Rant: No, people aren’t ‘freaking out’.

It’s just a burger with a pancake. Sheesh!

This is a relatively new trend, primarily on social media, and it’s so utterly ridiculous.  I’ve been inclined to blog about but have not been in the right place at the right time, but now I am now so here we go.

I’m reading Google News and see this “story”… ahem, advertisement, really… and I rolled my eyes.  Today’s dumb example is about IHOP putting a pancake on a hamburger.  I see this type of thing all the time.  Somebody says something, or does something, or tweets something, and it’s portrayed as people ‘freaking out’, or ‘going out of their mind’, or ‘going crazy’, or some other such similar bit of absurd hyperbole.  And the supposedly outrageous and awesome things is always something completely not worthy of mention at all.  I have never… ever… known of anyone to get so worked up over one of these misleading headlines.  So please, stop with the eye roll inducing excessive overkill.

In this case, it just a burger with a pancake.  😐  So what?  It’s not like the McRib came back, right Matt?  (Inside joke)

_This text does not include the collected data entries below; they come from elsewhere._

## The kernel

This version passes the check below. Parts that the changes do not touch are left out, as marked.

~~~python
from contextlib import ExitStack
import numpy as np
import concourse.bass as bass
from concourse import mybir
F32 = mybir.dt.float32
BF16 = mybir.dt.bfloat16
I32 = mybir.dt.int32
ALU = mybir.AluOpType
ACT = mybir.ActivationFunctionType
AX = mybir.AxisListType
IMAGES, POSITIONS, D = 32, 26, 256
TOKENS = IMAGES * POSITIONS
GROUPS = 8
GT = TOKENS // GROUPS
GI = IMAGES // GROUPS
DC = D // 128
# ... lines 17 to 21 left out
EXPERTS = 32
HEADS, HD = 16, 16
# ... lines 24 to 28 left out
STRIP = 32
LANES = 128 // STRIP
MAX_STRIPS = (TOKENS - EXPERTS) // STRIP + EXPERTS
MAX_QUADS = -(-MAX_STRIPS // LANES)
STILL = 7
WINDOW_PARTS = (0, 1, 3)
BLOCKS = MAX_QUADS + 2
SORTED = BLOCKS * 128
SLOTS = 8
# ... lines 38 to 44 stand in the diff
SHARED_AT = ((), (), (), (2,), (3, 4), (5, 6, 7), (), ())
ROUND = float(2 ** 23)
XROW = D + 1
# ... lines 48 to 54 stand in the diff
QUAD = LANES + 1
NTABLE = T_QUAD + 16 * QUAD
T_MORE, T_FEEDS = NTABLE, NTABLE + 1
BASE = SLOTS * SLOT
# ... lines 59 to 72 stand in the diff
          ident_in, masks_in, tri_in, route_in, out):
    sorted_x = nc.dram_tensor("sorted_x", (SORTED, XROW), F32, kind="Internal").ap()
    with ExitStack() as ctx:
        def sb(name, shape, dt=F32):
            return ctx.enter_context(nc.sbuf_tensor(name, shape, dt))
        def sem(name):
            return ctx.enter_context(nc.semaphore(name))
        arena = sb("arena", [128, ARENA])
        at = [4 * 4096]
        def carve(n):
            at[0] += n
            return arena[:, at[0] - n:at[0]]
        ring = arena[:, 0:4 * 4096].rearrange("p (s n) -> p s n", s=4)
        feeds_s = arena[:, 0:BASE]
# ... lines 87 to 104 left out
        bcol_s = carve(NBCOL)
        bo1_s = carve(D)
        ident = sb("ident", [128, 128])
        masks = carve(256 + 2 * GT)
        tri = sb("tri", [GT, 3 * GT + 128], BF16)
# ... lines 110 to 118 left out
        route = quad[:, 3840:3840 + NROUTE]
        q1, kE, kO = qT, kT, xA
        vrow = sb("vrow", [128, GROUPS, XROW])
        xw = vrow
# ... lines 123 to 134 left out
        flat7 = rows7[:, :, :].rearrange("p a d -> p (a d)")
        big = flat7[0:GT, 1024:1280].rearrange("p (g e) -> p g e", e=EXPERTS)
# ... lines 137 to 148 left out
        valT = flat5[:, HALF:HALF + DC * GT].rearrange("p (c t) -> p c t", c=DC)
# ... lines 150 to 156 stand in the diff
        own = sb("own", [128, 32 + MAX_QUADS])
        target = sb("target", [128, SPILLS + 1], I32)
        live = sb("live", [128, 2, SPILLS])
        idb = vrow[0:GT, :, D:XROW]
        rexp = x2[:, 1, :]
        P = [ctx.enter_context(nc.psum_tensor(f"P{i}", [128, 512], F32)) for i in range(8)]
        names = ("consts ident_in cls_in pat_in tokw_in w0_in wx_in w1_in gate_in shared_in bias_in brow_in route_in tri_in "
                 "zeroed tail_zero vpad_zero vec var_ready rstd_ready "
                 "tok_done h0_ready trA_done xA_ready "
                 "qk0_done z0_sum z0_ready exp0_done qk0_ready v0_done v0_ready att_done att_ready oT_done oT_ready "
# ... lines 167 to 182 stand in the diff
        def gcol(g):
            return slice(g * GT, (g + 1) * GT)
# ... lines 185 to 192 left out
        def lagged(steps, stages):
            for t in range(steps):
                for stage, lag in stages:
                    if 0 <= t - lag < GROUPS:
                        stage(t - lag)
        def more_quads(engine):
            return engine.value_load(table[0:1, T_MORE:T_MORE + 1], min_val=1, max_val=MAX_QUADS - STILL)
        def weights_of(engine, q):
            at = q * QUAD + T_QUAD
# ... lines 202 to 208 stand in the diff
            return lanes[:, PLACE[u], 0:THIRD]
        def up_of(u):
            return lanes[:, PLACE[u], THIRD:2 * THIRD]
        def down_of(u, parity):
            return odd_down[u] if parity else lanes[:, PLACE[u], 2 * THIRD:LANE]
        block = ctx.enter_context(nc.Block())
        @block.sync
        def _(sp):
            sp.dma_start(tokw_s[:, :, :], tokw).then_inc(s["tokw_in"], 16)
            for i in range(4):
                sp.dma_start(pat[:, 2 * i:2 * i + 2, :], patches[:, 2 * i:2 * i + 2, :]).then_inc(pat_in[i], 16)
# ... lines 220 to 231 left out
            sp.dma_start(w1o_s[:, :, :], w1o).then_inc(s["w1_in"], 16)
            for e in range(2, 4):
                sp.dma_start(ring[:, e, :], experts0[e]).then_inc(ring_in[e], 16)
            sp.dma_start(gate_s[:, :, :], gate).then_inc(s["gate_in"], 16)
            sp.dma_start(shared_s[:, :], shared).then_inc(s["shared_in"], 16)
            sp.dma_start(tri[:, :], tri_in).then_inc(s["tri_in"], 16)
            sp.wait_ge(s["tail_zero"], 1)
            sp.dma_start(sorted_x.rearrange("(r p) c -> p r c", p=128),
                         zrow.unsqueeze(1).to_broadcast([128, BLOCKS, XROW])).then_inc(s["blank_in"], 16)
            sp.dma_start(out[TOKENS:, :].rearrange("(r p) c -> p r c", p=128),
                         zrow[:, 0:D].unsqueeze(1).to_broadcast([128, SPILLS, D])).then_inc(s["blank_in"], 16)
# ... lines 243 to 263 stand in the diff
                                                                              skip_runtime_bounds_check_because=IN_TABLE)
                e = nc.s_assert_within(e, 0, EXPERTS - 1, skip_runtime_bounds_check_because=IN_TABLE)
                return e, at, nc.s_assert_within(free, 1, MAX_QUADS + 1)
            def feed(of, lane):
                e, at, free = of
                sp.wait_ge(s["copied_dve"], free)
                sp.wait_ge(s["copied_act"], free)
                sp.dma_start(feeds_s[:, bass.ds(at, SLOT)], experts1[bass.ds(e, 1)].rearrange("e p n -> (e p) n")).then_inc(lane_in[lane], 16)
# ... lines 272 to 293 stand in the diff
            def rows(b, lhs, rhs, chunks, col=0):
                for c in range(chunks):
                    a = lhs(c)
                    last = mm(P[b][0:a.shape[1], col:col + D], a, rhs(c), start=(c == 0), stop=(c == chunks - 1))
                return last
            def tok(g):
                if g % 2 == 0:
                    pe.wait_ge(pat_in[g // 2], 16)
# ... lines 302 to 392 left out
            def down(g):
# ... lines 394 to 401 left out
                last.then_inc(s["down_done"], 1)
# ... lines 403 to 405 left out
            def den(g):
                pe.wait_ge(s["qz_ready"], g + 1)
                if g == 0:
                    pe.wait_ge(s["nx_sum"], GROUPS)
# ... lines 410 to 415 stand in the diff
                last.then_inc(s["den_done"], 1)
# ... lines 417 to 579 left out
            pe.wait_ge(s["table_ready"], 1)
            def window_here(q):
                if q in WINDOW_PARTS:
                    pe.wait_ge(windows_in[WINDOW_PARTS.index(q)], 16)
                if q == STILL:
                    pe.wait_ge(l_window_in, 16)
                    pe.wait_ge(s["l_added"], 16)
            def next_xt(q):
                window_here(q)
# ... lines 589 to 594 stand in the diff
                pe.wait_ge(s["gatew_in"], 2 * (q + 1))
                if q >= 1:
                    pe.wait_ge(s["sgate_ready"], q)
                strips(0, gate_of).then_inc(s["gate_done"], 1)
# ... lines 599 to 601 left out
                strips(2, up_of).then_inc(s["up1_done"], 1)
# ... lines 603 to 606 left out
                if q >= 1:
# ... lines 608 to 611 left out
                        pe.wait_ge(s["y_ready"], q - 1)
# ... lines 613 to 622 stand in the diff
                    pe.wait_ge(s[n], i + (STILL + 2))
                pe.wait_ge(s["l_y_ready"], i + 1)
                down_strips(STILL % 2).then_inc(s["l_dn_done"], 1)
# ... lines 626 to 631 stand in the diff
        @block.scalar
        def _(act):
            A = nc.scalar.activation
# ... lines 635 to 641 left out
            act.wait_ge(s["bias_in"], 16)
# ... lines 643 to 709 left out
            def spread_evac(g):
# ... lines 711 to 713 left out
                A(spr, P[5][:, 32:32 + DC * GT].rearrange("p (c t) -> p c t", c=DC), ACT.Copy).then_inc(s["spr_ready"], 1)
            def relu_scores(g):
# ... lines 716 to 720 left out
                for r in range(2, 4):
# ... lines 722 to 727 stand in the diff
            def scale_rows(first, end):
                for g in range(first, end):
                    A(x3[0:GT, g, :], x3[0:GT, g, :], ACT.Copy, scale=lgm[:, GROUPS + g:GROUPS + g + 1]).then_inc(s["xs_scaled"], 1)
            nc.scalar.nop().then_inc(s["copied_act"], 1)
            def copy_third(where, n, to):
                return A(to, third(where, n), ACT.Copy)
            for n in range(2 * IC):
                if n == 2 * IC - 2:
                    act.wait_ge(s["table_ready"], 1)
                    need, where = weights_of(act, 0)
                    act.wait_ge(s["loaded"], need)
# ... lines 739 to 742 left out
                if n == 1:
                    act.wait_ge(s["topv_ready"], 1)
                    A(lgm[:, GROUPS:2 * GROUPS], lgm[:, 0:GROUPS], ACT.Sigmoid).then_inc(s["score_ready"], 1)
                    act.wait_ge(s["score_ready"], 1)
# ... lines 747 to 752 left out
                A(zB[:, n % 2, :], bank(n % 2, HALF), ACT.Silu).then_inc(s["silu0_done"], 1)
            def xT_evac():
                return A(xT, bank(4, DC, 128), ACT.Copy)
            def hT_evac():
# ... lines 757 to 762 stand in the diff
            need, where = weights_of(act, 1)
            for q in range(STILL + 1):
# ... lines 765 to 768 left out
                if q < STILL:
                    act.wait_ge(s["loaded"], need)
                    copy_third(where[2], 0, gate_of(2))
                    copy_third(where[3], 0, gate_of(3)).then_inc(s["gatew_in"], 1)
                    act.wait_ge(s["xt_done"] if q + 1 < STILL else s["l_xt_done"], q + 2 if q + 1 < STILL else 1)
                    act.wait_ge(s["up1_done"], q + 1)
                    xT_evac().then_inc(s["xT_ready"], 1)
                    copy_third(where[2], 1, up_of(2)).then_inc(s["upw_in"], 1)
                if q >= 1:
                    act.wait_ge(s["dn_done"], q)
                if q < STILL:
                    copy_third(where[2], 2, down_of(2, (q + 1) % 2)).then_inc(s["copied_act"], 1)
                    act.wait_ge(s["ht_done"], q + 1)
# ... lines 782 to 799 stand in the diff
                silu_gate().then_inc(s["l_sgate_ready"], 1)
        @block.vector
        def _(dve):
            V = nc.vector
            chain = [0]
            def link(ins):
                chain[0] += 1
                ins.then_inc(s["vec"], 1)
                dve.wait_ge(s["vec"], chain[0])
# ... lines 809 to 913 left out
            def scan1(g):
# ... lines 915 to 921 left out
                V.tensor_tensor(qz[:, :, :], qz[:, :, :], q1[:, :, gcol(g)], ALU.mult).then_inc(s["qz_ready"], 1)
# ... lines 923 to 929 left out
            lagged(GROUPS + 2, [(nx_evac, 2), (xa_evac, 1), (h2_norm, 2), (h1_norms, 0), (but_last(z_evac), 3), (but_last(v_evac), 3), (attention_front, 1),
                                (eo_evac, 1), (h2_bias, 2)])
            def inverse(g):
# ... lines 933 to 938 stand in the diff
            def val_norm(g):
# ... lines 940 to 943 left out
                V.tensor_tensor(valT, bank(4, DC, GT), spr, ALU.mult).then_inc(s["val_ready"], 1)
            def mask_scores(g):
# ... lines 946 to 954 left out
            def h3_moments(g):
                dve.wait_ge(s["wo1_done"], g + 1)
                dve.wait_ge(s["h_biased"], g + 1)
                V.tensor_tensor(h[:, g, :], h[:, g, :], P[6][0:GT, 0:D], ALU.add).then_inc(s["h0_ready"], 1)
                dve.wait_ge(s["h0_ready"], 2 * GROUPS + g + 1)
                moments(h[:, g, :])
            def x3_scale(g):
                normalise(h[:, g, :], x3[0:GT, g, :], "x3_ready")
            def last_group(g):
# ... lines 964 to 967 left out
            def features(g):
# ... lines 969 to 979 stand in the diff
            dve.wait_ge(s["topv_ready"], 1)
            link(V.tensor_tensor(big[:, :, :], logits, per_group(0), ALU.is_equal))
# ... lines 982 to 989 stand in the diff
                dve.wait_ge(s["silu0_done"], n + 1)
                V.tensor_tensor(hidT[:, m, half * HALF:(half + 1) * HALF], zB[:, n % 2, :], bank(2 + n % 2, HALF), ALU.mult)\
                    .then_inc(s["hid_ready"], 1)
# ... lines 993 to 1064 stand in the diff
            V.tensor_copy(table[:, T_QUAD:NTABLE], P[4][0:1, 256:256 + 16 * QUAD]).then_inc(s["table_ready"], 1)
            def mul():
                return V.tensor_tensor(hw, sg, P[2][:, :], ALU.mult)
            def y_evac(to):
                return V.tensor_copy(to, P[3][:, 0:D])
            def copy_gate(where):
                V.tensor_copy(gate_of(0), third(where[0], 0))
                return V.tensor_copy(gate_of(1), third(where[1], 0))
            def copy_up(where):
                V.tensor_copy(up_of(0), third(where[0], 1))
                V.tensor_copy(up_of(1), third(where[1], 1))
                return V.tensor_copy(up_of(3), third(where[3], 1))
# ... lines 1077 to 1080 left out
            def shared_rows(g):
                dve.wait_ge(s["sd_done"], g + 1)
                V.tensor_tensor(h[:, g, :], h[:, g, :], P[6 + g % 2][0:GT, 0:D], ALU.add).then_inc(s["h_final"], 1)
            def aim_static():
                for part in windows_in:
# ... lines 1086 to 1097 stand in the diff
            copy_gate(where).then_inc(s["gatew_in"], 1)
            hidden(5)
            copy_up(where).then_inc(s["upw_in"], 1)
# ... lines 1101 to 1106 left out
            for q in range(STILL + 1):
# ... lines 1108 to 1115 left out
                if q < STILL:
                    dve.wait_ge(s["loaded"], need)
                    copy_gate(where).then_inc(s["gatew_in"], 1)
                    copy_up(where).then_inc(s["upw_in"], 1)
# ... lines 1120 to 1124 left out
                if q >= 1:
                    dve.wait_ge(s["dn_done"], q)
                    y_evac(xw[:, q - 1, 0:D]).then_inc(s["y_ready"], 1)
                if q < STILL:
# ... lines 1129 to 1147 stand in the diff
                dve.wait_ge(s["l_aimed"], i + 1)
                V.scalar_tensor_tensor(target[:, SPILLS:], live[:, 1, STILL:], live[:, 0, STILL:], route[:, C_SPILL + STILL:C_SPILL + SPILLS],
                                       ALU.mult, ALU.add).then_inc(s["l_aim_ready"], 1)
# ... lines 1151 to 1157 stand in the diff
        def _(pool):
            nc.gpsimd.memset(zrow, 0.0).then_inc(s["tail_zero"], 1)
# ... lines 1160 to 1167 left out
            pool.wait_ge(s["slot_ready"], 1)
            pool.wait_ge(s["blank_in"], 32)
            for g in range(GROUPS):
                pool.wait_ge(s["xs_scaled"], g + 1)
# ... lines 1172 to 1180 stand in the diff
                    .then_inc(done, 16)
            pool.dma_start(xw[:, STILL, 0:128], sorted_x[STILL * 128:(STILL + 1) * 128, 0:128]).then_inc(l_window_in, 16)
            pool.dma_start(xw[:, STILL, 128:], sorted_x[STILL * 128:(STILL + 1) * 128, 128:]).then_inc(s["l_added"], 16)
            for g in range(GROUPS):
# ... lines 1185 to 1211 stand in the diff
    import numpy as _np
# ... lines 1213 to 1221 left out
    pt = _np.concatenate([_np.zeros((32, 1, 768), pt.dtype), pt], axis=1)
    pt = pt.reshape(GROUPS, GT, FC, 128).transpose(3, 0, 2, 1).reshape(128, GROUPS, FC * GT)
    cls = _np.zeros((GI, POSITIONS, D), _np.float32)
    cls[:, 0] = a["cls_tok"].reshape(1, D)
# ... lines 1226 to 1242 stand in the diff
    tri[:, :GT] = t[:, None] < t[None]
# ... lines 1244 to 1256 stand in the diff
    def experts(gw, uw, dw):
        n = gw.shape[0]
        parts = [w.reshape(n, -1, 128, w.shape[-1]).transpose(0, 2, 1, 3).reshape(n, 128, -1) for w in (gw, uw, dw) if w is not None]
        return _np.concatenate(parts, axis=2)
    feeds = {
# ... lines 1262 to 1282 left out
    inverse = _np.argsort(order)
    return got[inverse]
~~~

Things that Annoy Me, Part 1

These are just the minor ones… in no particular order:

  1. A blank page at the end of a Word document.
  2. When the letters stop appearing on my screen and I’m still typing.
  3. People who slow down to a virtual crawl a block and a half before their right turn, and don’t use their blinker until they start making a turn. (You had to know there’d be an Iowa driver reference in here somewhere.)
  4. The constant never-ending list of small pesky things to do… check one off, two more pop up.
  5. People who leave their shopping carts in the middle of the aisle then wander off to look at something, then give me a dirty look when I move their cart.
  6. Forgetting one thing… every… single… time… I… leave… the… house.
  7. Companies that encourage you to contact them with questions and feedback, then give only the most inconvenient options for contacting them.  They don’t really want to hear from you, but they do need to appear that they do.
  8. Rewards cards where earned rewards expire quickly. “Quickly” defined as anything less than one year.
  9. Companies, i.e. cell, cable/satellite, etc, that won’t give you the time of day to negotiate a new rate, but then are your buddy offering the world when you want to leave because they wouldn’t work with you on a new rate.
  10. Gaining weight.
  11. Subscription pricing on software.
  12. The freaking plethora of passwords that I’m expected to remember. And no two places have the same requirements. Do I need a number or not? Capital letter? A symbol? And are all the symbols available across the board? We don’t know. And it’s all over-hyped, anyway.
  13. People who excuse bad behavior in others by saying, “You should have known better.”, or “You made a choice.” It’s still bad behavior and shouldn’t be encouraged or enabled.
  14. Just answer the phone… (calling customer service).
  15. Non-negotiable terms of service.

There’s gonna be a part 2.  🙂

Is anyone ever happy?

This post could have so many different titles.  I considered naming it Whine, whine, whine!, or It’s always somebody else’s fault. That would have been appropriate, too.  It’s a never-ending trend anymore, everybody else is an incompetent idiot… hey, maybe somebody should blog about that.  Might be onto something here.  What’dya think?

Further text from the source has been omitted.